The UN’s torture investigator, Juan Mendez, yesterday called on UN members nations to ban nearly all uses of solitary confinement in prisons, warning that is causes serious mental and physical harm and often amounts to torture. Juan Mendez, the UN Special Rapporteur on Torture and Cruel, Inhuman, and Degrading Treatment, presented a written report on solitary confinement to the UN General Assembly’s Human Rights Committee, which singled out for criticism the routine use of supermax isolation in the United States. He also gave a press conference and participated in a forum with American civil rights and human rights groups.
As Reuters reports, Mendez stated that solitary confinement “‘can amount to torture or cruel, inhuman and degrading treatment or punishment when used as a punishment, during pretrial detention, indefinitely or for a prolonged period, for persons with mental disabilities or juveniles.'” He continued, “‘Segregation, isolation, separation, cellular, lockdown, supermax, the hole, secure housing unit…whatever the name, solitary confinement should be banned by states as a punishment or extortion (of information) technique.'”
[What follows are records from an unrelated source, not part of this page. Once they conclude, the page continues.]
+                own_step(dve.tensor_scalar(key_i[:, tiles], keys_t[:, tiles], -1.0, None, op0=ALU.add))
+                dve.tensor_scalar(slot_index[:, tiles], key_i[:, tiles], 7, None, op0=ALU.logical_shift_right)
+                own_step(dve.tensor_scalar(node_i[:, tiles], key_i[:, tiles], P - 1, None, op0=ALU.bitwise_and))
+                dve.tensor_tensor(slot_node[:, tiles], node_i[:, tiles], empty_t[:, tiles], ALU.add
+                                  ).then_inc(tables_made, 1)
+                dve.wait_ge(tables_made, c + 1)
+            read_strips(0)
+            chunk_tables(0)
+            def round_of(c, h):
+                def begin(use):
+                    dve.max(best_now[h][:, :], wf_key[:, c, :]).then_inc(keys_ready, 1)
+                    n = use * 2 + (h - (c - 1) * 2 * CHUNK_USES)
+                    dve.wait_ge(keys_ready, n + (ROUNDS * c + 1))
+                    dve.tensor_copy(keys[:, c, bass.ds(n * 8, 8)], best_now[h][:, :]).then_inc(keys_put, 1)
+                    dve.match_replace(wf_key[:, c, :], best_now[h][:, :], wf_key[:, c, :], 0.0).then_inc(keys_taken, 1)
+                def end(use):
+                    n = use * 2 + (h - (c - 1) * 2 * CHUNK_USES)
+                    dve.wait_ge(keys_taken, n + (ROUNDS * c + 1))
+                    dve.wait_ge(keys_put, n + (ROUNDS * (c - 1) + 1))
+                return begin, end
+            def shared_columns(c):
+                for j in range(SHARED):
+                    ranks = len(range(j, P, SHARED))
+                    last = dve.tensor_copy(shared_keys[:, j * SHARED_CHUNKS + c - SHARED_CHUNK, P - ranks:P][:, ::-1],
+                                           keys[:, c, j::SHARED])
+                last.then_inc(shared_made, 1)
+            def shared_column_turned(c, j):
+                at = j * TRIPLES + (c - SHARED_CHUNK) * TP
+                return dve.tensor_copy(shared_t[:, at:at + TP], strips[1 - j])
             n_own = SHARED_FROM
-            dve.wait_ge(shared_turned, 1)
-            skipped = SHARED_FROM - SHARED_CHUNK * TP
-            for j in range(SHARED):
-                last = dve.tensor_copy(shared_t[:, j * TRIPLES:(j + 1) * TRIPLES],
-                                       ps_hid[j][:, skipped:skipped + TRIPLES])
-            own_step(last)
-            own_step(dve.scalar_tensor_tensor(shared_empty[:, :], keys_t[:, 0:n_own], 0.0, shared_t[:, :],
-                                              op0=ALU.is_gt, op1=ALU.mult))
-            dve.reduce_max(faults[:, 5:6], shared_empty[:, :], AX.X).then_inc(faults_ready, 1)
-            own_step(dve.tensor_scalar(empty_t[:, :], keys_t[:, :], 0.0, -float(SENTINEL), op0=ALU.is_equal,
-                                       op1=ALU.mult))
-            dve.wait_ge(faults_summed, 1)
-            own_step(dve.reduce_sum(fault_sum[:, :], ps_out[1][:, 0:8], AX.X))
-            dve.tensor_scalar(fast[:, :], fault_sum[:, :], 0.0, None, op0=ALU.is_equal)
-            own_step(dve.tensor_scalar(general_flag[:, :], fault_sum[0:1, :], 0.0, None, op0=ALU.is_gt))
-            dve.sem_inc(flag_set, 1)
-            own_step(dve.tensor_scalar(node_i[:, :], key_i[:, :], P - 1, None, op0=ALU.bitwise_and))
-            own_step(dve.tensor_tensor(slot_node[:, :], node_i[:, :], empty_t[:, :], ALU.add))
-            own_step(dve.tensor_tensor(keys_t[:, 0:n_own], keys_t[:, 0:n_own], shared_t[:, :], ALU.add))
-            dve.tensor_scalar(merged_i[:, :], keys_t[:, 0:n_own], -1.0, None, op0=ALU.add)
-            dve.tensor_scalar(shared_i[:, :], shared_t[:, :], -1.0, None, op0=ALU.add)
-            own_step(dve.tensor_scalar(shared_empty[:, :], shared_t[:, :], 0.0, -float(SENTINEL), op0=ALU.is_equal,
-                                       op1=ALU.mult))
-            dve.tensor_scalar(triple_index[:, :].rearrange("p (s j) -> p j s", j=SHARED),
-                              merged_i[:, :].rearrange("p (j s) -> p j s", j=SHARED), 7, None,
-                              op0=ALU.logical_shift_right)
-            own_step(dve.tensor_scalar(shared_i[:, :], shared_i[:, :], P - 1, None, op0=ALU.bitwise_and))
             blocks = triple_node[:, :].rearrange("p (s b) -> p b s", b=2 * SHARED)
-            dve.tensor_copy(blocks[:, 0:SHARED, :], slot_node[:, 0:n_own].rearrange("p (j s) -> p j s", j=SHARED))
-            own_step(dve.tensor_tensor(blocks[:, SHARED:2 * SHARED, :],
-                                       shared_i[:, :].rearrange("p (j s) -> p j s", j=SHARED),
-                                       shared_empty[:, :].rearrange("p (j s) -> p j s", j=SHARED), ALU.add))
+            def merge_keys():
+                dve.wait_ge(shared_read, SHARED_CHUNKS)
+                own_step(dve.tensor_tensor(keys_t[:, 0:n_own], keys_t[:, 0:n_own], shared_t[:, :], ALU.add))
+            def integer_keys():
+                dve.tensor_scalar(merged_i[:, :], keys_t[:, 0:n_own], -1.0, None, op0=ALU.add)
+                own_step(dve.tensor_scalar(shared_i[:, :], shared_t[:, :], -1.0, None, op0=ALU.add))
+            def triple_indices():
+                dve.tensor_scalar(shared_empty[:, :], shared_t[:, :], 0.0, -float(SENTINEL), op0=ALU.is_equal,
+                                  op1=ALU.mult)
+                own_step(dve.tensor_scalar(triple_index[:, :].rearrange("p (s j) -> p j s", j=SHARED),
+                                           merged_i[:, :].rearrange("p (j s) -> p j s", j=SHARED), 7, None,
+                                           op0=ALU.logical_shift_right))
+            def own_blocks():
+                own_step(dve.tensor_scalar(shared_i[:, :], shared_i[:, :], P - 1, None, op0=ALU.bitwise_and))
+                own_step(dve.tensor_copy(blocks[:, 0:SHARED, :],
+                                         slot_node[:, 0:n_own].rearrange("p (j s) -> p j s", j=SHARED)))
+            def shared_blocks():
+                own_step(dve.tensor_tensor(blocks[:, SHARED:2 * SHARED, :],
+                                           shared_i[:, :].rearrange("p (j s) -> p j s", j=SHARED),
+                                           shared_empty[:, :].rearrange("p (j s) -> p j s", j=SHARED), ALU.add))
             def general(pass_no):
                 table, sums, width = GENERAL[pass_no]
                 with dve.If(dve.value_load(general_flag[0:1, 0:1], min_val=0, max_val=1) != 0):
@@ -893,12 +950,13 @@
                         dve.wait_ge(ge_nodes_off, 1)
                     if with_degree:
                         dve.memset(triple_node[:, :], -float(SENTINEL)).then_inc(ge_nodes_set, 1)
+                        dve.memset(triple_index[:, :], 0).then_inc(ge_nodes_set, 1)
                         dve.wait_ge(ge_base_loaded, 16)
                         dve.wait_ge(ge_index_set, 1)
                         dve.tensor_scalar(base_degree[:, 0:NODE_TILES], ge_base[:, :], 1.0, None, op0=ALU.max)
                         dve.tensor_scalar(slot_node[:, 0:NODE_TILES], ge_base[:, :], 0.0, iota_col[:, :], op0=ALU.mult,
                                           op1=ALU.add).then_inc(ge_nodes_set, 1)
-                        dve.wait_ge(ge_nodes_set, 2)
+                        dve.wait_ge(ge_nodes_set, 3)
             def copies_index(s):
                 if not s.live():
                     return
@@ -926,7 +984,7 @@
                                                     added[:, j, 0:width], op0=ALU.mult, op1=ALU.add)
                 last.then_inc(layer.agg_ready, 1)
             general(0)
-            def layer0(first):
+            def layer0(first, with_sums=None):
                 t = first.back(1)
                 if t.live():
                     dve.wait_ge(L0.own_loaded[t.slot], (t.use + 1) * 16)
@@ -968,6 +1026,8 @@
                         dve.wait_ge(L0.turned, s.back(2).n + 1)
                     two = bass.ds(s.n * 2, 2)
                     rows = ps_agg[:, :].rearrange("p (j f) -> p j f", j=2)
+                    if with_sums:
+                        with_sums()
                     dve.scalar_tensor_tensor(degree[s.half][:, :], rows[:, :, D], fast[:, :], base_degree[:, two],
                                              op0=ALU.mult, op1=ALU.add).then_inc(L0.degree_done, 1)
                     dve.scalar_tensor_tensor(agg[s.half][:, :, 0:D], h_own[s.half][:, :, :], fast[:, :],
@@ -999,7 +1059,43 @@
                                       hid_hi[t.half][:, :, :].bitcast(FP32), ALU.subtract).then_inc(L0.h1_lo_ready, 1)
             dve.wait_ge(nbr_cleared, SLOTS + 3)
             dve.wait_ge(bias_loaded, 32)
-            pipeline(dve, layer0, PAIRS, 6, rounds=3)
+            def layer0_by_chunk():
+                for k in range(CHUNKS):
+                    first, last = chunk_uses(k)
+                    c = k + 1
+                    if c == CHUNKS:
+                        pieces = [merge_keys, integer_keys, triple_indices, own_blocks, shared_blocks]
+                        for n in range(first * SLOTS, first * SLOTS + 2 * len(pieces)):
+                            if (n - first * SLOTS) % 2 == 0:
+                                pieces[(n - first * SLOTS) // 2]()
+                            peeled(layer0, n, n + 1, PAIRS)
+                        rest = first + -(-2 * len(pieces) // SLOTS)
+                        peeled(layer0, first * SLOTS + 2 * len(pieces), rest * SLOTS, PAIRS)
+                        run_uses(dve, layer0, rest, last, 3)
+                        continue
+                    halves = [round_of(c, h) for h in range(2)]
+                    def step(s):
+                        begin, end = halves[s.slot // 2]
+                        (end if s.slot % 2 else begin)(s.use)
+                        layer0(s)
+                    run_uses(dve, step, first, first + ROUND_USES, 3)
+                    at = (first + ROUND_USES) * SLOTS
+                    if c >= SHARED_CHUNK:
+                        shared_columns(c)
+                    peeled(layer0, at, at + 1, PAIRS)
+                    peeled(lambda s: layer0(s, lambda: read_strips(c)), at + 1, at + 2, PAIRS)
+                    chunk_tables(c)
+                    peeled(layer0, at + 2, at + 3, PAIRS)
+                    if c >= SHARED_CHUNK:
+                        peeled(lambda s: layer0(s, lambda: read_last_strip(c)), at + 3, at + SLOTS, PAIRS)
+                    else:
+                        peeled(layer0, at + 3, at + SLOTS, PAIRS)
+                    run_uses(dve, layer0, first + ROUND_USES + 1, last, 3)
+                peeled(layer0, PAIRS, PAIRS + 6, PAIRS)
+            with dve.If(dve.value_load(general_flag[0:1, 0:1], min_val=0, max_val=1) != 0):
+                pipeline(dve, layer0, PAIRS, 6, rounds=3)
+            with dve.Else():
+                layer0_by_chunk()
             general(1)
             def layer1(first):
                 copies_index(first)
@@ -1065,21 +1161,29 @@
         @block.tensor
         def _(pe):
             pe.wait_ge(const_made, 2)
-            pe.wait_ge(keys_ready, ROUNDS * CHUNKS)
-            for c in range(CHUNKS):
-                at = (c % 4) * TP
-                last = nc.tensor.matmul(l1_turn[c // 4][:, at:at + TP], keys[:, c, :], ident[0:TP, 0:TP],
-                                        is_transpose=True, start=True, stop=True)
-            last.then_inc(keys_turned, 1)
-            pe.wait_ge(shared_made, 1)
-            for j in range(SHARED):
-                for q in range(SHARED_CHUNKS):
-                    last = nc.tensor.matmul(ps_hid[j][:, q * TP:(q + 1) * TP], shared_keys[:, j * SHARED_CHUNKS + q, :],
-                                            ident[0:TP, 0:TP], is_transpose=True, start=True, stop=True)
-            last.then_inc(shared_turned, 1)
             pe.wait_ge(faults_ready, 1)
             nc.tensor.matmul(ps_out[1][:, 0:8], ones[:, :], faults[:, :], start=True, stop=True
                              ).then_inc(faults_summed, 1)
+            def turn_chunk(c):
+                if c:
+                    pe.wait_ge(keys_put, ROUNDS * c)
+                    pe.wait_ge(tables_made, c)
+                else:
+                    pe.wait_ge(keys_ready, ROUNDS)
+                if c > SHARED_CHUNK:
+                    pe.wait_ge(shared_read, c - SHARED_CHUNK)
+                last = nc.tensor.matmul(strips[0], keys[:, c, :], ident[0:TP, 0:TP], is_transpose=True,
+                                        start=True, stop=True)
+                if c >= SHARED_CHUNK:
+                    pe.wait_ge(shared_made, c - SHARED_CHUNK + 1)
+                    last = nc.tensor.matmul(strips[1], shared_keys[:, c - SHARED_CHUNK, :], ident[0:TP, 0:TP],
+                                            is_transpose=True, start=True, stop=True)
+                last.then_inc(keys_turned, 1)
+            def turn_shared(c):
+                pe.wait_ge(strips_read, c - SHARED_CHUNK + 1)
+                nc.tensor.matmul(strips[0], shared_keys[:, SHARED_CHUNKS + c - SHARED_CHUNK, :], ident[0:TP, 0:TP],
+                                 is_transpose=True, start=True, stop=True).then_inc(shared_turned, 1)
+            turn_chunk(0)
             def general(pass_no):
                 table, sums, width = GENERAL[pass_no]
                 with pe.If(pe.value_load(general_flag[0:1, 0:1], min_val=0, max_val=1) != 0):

Mendez was precise in defining solitary confinement, and in outlining the limitations that should be placed on its use. He stated:
“I am of the view that juveniles, given their physical and mental immaturity, should never be subjected to solitary confinement. Equally, in order not to exacerbate a previously existing mental condition, individuals with mental disabilities should be provided with proper medical or psychiatric care and under no circumstances should they ever be subjected to solitary confinement. My recommendations are, first, to see if we can have a complete ban on prolonged or indefinite solitary confinement. And I more or less arbitrarily defined that as anything beyond 15 days of solitary confinement, meaning someone being confined to a cell for at least 22 hours a day.”
As Reuters reports, “Mendez told reporters he conceded that short-term solitary confinement was admissible under certain circumstances, such as the protection of lesbian, gay or bisexual detainees or people who had fallen foul of prison gangs. But he said there was ‘no justification for using it as a penalty, because that’s an inhumane penalty.'”
Mendez made reference to the case of accused WikiLeaker Bradley Manning, who spent after eight months in solitary at a military brig in Virginia before being moved to general population to await court-martial. Mendez said he “planned to issue a report on Manning and other cases in the next few weeks.”
Mendez also told reporters that he himself had spent three days in solitary in the 1970s in his native Argentina, then under military dictatorship, and they were “the three longest days in my life.”